-- Extracted records --
<<<<
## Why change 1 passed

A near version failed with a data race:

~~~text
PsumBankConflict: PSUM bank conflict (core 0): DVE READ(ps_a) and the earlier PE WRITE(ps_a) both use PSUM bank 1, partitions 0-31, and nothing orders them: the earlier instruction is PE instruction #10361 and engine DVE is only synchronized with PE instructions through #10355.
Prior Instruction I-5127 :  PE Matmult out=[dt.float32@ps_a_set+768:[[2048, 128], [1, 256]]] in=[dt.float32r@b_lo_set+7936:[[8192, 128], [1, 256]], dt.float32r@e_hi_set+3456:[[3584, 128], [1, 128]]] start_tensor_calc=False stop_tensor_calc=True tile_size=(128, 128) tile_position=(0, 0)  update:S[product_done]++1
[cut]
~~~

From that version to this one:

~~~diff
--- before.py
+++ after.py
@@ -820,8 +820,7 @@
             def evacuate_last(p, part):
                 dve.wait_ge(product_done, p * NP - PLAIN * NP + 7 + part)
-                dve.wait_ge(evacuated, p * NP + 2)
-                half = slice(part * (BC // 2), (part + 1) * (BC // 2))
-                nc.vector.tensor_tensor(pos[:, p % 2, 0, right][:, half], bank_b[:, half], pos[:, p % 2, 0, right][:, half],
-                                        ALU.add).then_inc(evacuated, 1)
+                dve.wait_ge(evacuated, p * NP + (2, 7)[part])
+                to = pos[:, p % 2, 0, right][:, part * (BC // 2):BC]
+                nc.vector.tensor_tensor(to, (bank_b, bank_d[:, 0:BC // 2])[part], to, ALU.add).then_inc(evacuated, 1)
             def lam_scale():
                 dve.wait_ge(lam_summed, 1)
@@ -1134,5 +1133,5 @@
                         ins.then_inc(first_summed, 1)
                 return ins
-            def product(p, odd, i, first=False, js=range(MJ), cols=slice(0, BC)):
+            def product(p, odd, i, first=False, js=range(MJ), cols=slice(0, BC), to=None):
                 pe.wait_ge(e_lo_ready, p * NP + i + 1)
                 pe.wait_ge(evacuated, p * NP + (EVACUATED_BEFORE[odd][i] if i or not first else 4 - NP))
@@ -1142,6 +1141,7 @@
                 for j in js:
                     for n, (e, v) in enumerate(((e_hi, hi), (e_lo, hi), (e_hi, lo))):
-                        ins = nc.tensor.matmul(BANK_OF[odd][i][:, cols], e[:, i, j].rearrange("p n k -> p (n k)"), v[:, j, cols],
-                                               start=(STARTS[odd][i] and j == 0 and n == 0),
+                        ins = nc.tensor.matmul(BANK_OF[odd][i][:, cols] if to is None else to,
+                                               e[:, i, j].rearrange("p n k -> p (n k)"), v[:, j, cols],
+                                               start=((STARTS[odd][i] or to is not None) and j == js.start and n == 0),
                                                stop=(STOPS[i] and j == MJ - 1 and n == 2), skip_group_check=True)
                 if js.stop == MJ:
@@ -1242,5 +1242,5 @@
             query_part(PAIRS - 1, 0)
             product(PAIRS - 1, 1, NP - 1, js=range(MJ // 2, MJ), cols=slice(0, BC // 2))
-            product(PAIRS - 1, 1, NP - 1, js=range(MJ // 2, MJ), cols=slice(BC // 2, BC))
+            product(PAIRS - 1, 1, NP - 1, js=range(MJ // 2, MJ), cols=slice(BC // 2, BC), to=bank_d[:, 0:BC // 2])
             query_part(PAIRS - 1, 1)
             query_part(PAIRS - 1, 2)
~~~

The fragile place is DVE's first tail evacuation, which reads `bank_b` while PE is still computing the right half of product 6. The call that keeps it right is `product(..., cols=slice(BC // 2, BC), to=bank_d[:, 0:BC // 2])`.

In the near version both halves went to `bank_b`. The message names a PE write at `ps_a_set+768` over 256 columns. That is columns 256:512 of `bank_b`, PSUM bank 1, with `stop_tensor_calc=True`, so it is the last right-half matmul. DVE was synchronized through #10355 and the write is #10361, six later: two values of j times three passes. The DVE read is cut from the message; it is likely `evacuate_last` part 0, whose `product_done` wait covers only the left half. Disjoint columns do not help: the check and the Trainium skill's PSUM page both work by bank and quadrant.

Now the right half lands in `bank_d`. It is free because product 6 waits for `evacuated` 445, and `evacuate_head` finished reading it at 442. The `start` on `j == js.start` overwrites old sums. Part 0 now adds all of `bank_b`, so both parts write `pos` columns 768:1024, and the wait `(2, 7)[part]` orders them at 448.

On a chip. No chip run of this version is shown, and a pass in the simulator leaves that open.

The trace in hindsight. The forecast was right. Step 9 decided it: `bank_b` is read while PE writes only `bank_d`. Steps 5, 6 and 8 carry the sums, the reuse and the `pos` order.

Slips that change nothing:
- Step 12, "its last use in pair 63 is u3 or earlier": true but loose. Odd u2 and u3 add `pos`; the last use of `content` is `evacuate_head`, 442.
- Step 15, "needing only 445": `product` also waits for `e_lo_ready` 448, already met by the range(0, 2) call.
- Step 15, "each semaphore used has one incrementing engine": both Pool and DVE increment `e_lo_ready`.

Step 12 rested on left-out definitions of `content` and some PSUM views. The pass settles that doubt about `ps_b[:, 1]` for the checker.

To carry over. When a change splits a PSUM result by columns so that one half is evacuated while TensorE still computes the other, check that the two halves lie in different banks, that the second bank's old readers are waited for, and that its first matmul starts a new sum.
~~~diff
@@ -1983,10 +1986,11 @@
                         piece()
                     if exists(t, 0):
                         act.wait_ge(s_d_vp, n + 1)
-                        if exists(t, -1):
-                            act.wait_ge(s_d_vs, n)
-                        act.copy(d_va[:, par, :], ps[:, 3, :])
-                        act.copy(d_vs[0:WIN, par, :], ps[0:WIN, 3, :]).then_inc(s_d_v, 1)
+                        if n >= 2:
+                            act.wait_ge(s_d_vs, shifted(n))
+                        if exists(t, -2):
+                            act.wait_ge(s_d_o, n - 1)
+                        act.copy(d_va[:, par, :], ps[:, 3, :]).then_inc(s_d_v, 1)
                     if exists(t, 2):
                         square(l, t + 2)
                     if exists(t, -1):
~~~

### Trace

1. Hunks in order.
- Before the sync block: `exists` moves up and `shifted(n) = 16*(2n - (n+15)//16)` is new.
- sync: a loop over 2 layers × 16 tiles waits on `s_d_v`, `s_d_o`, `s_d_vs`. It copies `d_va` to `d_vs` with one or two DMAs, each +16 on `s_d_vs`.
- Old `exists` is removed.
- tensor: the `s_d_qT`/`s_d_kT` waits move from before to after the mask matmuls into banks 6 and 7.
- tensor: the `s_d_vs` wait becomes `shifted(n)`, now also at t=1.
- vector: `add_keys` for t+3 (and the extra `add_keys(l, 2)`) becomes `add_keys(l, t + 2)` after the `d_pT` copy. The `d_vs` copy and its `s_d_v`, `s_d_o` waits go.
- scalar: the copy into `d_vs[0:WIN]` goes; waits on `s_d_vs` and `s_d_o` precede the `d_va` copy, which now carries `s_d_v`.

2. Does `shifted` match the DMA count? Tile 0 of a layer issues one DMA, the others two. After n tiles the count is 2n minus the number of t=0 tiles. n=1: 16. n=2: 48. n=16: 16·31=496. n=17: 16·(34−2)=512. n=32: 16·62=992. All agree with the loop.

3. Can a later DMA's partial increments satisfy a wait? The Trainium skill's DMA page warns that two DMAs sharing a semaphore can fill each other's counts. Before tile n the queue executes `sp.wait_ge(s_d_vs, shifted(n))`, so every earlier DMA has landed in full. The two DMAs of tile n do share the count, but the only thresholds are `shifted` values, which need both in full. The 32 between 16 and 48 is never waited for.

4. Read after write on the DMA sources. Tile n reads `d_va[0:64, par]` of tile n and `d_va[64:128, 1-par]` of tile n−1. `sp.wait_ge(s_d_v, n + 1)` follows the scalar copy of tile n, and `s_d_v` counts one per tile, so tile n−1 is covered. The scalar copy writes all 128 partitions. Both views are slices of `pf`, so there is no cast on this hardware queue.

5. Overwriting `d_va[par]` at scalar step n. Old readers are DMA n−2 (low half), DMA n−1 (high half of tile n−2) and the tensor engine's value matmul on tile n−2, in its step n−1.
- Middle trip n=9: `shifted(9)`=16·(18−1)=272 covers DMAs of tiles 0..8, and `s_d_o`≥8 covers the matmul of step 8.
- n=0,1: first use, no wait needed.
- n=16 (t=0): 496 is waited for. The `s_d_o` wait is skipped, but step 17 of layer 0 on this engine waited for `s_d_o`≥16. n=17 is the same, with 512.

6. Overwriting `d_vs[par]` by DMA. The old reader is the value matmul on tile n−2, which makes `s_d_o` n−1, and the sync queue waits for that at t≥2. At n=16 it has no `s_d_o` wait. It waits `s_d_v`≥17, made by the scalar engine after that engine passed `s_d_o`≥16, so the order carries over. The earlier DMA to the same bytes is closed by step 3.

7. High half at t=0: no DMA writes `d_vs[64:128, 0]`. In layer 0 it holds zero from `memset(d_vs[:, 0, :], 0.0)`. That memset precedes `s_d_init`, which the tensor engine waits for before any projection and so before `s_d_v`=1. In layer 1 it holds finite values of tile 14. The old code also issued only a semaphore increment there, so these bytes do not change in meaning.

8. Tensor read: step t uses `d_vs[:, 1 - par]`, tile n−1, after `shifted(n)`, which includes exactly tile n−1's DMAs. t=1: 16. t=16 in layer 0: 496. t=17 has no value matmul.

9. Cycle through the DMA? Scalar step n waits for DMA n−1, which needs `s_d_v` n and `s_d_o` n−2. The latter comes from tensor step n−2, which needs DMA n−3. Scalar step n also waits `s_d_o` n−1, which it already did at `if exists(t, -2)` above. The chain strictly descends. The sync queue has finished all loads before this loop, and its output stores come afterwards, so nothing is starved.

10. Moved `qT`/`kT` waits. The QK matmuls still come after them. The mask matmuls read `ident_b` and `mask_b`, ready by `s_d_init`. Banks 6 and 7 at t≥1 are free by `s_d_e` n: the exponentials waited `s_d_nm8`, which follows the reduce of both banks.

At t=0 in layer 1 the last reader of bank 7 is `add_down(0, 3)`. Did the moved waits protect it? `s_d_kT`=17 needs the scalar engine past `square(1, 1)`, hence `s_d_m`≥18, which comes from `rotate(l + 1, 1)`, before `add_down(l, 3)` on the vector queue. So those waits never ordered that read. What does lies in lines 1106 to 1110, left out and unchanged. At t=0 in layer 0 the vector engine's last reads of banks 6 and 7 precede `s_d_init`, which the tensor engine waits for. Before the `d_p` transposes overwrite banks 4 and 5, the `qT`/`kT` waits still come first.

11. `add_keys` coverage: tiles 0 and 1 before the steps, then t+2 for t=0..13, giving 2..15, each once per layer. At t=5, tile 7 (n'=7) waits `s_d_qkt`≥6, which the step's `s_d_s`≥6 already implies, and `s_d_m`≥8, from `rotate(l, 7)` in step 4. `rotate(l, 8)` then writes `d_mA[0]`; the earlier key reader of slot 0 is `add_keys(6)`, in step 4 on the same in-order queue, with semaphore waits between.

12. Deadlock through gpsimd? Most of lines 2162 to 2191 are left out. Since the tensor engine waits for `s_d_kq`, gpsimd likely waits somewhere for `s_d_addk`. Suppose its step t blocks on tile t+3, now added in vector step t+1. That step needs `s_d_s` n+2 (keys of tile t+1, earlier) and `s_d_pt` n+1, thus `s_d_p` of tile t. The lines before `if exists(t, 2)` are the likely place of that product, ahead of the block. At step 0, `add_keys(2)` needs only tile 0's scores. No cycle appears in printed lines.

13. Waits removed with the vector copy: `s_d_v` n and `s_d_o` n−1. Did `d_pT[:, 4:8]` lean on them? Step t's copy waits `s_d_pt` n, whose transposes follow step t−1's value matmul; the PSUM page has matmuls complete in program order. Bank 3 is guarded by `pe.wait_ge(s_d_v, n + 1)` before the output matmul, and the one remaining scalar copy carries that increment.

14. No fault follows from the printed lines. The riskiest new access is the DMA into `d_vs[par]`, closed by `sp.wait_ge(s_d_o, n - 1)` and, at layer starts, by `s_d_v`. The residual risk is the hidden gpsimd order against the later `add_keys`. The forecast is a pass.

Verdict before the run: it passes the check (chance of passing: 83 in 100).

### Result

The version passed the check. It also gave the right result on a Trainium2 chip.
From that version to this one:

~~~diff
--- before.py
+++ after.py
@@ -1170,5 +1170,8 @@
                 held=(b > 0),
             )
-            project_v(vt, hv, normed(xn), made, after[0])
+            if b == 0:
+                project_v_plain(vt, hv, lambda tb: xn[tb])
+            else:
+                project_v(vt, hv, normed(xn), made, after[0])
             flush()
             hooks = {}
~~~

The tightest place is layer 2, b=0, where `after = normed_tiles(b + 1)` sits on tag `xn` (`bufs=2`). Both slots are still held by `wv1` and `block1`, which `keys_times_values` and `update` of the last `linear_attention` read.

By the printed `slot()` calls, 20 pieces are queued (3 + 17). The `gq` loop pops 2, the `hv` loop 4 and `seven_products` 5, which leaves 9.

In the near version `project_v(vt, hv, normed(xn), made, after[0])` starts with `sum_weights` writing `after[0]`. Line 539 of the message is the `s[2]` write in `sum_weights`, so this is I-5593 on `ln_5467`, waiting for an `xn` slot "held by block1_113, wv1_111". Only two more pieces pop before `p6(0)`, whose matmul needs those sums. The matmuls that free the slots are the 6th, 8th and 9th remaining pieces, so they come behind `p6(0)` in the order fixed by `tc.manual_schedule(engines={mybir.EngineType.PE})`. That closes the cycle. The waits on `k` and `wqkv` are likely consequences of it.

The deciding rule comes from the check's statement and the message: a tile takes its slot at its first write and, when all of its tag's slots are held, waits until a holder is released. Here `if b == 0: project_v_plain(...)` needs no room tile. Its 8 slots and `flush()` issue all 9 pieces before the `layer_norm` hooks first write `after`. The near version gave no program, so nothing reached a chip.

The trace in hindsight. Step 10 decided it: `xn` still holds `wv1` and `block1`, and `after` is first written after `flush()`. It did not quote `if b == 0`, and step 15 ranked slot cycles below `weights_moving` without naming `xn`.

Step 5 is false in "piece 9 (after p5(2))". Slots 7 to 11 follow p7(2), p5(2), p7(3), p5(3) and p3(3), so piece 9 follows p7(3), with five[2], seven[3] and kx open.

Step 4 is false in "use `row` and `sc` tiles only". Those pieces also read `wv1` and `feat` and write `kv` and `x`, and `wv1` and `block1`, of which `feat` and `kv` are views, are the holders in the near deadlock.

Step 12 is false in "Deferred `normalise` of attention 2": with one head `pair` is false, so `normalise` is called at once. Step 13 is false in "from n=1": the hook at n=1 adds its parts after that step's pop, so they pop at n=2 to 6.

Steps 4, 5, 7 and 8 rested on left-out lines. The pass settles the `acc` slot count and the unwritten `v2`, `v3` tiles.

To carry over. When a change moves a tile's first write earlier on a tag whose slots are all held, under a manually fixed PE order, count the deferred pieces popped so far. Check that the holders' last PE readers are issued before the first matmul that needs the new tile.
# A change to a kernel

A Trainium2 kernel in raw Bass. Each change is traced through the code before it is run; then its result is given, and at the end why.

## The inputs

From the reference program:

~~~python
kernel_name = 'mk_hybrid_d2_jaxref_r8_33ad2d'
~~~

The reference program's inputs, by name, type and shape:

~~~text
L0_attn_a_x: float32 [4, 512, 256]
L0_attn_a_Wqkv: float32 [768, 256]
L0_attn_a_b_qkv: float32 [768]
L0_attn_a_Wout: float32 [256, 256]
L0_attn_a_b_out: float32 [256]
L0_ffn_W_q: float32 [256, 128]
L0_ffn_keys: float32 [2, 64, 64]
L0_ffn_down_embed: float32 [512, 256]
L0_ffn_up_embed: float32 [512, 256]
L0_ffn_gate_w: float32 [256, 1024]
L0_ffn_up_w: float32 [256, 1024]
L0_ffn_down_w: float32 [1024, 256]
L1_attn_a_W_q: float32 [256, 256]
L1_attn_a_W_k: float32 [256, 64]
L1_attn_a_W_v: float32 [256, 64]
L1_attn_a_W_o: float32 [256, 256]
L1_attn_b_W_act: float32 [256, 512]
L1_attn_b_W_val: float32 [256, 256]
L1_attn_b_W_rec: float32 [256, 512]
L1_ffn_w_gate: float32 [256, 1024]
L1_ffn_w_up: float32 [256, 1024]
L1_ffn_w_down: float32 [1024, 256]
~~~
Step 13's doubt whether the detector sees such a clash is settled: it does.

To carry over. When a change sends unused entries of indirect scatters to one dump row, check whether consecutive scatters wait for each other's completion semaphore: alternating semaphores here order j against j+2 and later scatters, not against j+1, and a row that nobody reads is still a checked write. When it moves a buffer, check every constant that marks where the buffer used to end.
>>>>
-- TASK --
From the data above, output only the lines between the line containing "3. Can a later" and the line containing "its step n−1.", inclusive, exactly as written.

-- RESULT OF THIS TASK --
3. Can a later DMA's partial increments satisfy a wait? The Trainium skill's DMA page warns that two DMAs sharing a semaphore can fill each other's counts. Before tile n the queue executes `sp.wait_ge(s_d_vs, shifted(n))`, so every earlier DMA has landed in full. The two DMAs of tile n do share the count, but the only thresholds are `shifted` values, which need both in full. The 32 between 16 and 48 is never waited for.

4. Read after write on the DMA sources. Tile n reads `d_va[0:64, par]` of tile n and `d_va[64:128, 1-par]` of tile n−1. `sp.wait_ge(s_d_v, n + 1)` follows the scalar copy of tile n, and `s_d_v` counts one per tile, so tile n−1 is covered. The scalar copy writes all 128 partitions. Both views are slices of `pf`, so there is no cast on this hardware queue.

5. Overwriting `d_va[par]` at scalar step n. Old readers are DMA n−2 (low half), DMA n−1 (high half of tile n−2) and the tensor engine's value matmul on tile n−2, in its step n−1.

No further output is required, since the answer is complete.